Coach: “I’ve never heard of you.”

Me: “I know.  It is because I am really not supposed to be here.”

Coach: “Someone sought and qualified you to be here.  You’re SUPPOSED to be here.”

Me: “… if you say so.”

Coach: “Well I’ll have your equipment ready, you’re up on Sunday.  Get some rest, I know there is heavy jetlag if you’re coming from the east coast.”

Me: “But I have been trying to tell everyone that we probably don’t mean the same thing when it comes to skeet shooting.”

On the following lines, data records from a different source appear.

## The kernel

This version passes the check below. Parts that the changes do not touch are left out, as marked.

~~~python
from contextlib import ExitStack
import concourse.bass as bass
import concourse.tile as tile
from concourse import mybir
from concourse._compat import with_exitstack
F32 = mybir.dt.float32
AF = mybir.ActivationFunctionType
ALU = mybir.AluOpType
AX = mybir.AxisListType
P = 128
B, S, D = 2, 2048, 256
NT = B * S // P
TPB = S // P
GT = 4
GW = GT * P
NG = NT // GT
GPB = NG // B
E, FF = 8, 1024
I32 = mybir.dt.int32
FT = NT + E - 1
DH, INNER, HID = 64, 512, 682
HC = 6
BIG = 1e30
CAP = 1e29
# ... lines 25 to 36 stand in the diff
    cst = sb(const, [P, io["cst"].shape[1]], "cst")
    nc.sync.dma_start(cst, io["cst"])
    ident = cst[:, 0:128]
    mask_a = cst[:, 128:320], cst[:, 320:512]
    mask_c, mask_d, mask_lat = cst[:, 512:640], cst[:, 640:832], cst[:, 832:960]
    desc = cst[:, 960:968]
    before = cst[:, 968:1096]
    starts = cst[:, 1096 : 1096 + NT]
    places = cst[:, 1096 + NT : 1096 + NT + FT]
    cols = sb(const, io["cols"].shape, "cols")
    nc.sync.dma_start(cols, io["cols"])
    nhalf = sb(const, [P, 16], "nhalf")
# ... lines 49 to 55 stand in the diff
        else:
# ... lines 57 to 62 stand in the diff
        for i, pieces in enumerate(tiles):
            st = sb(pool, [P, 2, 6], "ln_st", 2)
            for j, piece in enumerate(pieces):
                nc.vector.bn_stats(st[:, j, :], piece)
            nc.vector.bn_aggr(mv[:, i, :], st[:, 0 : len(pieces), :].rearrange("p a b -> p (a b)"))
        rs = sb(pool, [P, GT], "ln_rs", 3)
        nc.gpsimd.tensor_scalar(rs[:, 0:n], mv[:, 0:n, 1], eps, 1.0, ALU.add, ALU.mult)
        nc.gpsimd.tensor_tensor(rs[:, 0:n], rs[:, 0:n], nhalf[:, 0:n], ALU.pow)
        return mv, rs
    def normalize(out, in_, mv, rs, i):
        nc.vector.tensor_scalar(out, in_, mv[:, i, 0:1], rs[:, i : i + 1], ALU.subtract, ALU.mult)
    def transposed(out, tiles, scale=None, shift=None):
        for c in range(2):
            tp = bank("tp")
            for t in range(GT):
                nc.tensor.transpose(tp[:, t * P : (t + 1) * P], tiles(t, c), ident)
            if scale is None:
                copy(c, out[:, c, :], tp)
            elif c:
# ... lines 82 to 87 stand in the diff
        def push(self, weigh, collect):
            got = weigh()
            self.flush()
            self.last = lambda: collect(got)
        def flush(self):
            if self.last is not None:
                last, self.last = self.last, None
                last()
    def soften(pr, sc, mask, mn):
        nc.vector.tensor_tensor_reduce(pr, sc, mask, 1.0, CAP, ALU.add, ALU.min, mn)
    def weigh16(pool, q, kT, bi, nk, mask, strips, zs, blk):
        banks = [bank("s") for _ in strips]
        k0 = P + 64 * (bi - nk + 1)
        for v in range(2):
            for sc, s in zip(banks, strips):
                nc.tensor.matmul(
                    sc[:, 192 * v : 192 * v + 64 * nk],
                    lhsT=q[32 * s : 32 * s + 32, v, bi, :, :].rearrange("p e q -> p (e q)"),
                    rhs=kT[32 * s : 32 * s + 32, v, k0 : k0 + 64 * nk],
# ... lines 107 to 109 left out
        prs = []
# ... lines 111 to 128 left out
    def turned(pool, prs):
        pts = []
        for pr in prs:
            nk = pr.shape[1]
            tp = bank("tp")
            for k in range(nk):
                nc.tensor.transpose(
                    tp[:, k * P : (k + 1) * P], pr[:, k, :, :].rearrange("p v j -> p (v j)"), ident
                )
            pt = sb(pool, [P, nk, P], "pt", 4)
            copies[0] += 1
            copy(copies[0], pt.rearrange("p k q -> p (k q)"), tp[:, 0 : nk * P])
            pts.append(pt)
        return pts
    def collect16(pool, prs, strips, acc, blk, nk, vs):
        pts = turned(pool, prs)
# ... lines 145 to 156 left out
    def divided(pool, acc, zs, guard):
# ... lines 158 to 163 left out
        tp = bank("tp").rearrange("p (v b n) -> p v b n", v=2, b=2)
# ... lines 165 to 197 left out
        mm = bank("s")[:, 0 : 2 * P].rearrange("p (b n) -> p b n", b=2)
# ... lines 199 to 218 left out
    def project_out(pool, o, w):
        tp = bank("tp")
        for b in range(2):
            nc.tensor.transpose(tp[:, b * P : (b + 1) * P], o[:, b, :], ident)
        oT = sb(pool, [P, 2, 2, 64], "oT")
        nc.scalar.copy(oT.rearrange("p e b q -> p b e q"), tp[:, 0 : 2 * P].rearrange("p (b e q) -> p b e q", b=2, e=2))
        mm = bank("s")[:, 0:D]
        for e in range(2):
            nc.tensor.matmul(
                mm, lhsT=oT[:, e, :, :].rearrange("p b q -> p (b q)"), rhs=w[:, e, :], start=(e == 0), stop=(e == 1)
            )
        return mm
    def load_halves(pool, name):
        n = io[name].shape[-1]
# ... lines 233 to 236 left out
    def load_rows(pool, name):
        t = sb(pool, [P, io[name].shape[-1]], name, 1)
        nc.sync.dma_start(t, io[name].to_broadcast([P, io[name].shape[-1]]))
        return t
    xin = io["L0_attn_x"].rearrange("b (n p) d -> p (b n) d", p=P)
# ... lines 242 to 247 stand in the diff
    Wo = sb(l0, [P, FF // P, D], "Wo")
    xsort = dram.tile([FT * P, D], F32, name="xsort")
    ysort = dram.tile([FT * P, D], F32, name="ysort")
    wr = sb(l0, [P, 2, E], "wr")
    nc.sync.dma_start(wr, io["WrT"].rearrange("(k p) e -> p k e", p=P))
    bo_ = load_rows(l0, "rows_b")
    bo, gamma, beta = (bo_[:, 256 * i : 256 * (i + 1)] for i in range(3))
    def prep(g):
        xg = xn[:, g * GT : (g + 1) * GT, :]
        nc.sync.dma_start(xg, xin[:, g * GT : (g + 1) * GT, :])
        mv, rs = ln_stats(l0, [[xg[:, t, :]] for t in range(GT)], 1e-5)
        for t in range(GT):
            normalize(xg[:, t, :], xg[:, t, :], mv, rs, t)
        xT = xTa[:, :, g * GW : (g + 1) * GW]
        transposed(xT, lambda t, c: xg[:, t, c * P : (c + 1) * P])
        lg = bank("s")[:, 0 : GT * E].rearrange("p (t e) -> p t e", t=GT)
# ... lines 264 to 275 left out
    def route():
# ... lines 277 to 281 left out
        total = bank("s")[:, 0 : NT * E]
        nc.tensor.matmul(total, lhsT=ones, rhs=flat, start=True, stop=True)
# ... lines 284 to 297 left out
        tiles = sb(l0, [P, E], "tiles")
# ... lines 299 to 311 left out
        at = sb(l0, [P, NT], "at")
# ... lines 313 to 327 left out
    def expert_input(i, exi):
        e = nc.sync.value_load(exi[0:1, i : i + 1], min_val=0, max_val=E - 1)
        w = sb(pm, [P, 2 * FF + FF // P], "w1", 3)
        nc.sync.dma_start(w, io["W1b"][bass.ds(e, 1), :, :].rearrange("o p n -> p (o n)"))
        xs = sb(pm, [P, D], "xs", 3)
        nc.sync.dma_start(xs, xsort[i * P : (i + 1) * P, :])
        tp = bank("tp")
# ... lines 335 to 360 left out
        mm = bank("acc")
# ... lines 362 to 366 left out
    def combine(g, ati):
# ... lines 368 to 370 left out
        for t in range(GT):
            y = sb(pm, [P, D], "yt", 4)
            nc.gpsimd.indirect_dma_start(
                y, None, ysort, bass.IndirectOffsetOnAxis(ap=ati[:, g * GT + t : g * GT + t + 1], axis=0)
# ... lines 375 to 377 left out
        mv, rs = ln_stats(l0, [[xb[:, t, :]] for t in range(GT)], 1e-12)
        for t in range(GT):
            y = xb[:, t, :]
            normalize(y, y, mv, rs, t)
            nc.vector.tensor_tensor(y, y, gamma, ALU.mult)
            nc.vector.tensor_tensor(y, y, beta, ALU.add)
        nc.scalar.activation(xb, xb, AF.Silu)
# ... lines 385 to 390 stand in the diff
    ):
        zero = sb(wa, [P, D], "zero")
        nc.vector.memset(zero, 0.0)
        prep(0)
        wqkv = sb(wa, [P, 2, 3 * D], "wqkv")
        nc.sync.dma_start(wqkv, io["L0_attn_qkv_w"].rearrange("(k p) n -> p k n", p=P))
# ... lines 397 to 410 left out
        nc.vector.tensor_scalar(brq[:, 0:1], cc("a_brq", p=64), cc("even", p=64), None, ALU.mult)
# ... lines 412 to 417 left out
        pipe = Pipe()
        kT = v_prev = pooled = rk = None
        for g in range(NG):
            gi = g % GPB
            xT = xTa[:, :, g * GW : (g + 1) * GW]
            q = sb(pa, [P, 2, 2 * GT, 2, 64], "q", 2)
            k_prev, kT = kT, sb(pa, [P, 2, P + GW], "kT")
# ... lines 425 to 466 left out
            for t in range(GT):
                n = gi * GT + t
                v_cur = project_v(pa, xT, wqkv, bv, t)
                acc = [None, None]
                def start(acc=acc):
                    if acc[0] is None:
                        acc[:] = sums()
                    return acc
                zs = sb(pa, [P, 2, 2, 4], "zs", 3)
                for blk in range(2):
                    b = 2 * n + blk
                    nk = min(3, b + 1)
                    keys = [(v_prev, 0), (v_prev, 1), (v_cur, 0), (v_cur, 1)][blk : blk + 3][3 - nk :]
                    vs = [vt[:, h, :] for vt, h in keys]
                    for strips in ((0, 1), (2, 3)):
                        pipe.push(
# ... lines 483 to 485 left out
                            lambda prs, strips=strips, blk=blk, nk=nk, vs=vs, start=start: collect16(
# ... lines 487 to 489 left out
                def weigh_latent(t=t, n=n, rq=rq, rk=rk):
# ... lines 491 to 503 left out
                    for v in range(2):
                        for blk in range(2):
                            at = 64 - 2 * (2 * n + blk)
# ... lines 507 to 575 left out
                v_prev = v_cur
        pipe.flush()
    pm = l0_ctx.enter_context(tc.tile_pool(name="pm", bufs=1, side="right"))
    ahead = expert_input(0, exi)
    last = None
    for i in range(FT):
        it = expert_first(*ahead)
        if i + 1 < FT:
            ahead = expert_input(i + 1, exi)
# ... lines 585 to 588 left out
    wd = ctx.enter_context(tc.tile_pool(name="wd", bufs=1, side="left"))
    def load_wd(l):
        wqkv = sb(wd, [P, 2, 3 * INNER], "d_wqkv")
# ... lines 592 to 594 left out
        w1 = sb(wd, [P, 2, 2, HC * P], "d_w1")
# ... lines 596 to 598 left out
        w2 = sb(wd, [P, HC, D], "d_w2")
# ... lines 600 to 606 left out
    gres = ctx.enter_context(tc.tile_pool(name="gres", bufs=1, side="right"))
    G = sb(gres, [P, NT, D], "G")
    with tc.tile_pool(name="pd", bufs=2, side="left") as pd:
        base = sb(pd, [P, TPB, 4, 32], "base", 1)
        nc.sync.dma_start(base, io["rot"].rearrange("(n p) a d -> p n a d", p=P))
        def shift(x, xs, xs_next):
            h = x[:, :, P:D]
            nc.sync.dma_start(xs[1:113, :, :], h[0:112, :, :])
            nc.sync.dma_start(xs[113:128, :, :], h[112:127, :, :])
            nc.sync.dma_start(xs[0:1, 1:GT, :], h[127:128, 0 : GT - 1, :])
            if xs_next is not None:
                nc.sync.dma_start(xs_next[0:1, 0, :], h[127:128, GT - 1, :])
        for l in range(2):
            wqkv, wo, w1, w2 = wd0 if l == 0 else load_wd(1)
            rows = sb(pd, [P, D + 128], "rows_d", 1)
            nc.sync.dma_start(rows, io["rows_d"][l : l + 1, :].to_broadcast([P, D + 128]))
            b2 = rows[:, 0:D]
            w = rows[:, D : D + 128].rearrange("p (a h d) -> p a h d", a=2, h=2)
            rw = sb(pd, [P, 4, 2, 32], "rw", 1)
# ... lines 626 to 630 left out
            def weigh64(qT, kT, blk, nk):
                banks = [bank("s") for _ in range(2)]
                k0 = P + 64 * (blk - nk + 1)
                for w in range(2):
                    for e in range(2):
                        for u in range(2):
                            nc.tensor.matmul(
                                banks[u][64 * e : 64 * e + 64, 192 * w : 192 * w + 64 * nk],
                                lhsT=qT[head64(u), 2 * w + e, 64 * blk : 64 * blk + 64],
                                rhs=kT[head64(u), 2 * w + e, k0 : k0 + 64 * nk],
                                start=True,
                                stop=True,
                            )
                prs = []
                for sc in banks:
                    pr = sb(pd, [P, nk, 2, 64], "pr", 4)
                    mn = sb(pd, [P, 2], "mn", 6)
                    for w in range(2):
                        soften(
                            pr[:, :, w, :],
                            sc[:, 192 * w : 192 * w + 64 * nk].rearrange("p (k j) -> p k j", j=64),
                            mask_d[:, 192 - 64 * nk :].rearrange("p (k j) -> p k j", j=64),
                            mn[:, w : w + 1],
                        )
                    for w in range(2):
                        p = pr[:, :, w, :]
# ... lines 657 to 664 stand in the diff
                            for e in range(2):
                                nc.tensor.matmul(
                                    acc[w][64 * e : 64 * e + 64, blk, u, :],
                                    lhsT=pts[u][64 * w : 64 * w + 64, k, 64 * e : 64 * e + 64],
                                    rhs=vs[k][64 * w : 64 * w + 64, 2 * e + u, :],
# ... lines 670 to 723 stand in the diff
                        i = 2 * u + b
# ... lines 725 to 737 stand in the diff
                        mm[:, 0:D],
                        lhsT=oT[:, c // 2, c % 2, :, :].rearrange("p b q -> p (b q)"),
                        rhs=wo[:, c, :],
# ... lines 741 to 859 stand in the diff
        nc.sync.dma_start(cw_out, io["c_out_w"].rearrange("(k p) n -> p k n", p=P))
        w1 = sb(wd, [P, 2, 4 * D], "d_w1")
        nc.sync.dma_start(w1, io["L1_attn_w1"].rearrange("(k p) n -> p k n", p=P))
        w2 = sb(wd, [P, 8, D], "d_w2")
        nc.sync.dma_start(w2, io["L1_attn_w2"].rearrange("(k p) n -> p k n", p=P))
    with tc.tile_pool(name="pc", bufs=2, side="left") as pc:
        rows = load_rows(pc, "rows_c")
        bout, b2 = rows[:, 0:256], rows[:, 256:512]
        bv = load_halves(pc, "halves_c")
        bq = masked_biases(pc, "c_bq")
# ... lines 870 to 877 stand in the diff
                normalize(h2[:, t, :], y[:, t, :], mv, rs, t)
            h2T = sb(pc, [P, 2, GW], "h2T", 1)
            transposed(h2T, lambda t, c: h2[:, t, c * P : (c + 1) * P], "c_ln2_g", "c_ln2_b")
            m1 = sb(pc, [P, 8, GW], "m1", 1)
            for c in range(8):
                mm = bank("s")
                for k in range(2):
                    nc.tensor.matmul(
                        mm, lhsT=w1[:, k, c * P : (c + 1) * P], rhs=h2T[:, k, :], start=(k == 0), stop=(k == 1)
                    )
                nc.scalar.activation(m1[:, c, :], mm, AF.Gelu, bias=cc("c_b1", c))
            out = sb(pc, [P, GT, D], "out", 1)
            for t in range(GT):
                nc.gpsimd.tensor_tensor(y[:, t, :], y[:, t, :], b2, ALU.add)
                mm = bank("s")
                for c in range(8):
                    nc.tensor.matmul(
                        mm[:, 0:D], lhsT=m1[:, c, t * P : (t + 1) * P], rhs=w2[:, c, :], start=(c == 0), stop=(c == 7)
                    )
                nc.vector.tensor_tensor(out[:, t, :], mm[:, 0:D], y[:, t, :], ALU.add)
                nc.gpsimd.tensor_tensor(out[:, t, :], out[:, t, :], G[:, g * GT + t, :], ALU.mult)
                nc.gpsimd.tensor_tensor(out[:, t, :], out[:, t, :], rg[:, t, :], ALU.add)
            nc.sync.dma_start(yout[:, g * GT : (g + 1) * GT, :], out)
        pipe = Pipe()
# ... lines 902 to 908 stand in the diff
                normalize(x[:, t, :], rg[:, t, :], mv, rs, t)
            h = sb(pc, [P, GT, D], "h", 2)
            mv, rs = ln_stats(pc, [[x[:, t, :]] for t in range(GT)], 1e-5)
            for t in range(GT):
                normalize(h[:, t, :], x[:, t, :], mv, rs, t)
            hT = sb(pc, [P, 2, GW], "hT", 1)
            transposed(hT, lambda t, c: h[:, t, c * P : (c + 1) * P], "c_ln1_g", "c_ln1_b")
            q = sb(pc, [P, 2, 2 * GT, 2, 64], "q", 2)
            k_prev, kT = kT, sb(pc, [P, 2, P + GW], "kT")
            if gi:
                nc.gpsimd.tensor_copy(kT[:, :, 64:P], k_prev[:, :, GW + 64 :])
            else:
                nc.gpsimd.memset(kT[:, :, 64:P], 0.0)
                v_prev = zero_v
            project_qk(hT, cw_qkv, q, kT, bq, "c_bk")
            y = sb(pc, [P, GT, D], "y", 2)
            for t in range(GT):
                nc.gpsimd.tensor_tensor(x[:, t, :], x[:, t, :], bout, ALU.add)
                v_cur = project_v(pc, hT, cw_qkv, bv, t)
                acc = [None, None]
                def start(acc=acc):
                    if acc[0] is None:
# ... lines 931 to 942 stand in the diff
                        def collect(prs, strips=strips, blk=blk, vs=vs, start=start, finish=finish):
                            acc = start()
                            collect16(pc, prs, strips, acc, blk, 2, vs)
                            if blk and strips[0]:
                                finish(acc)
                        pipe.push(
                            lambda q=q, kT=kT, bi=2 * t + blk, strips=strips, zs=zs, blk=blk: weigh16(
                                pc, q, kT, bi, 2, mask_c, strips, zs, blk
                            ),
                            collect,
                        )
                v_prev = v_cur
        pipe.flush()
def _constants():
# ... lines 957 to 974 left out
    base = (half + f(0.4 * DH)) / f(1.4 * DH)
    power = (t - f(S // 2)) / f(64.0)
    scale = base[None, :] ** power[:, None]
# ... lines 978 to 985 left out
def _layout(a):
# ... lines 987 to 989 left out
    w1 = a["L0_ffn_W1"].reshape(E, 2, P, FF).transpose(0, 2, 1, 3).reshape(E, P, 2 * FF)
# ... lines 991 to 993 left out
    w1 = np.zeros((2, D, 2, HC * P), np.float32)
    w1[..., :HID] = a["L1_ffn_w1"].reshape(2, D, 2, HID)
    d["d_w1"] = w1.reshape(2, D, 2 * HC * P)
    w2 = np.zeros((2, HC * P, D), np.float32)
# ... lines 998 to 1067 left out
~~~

Coach: “Again…  Someone thought enough of you to spend a ton of time and effort to get you here, so you do what YOU feel is the way.”

Me: “Distance or volume?”

Coach: “What?”

Me: “Never mind.”

Coach: “Volume, I guess.”

Me: “Well I’mma need more water.”

     So Friday I chill in the Olympic village with the people from “brown” countries, learning obscenities in languages I have never even heard of.  Saturday, I did a little day drinking with the eastern Europeans.  The Olympic village was really like a lit-ass party.  I was having the time of my life.
So now it is Sunday.  I am awakened early to prepare.  While everyone else had their rifles out, shooting and shooting and shooting, I had never even uncased mine.  I just sat in a lawn chair drinking copious amounts of water.  One guy walked by and asked “what the fuck are you doing?” to which I responded “I was told to do this my way, and I am shooting for volume.”  He walked away with the most confused look on his face.  Practice was over, we went to eat and relax just a bit before we were up.

     In what seemed like no time, we were lined up and ready to roll…
“New guy, you’re up!” was yelled my direction in what felt like no time but was honestly almost an hour.  “What do I do?” I asked nervously and the coach responds with “I told you, just do your thing!”

     On the way to the stand, I stripped off my pants and I heard a voice sounding like the coach say “oh… shit.  SKEET shooting!?” and just before I could make it to where I would appear on NBC’s live broadcast with my dinkus out, I was whisked away by the stewards.

     I was dragged back to the Olympic village and told to stay my ass there for the remainder of the games unless they wanted them to leave me in Japan forever.  As pleasant as that may sound, I don’t speak a word of Japanese and have a wife and kids at home, so I enjoyed most of the best of what the Olympic village had to offer for the remaining 13 days of the games.

     I hadn’t told anyone to look for me on TV because I was sure the whole time that I would eventually talk my way out of the mess I had made for myself.  Turns out a gametime decision after being gassed by those who’d spent three months misunderstanding what I was after was what got me out of it.

     And there you have it.  EXACTLY where I have been for the last few weeks.  Let it be known that I fully expect an IRS audit or something behind this shenanigous bullshit.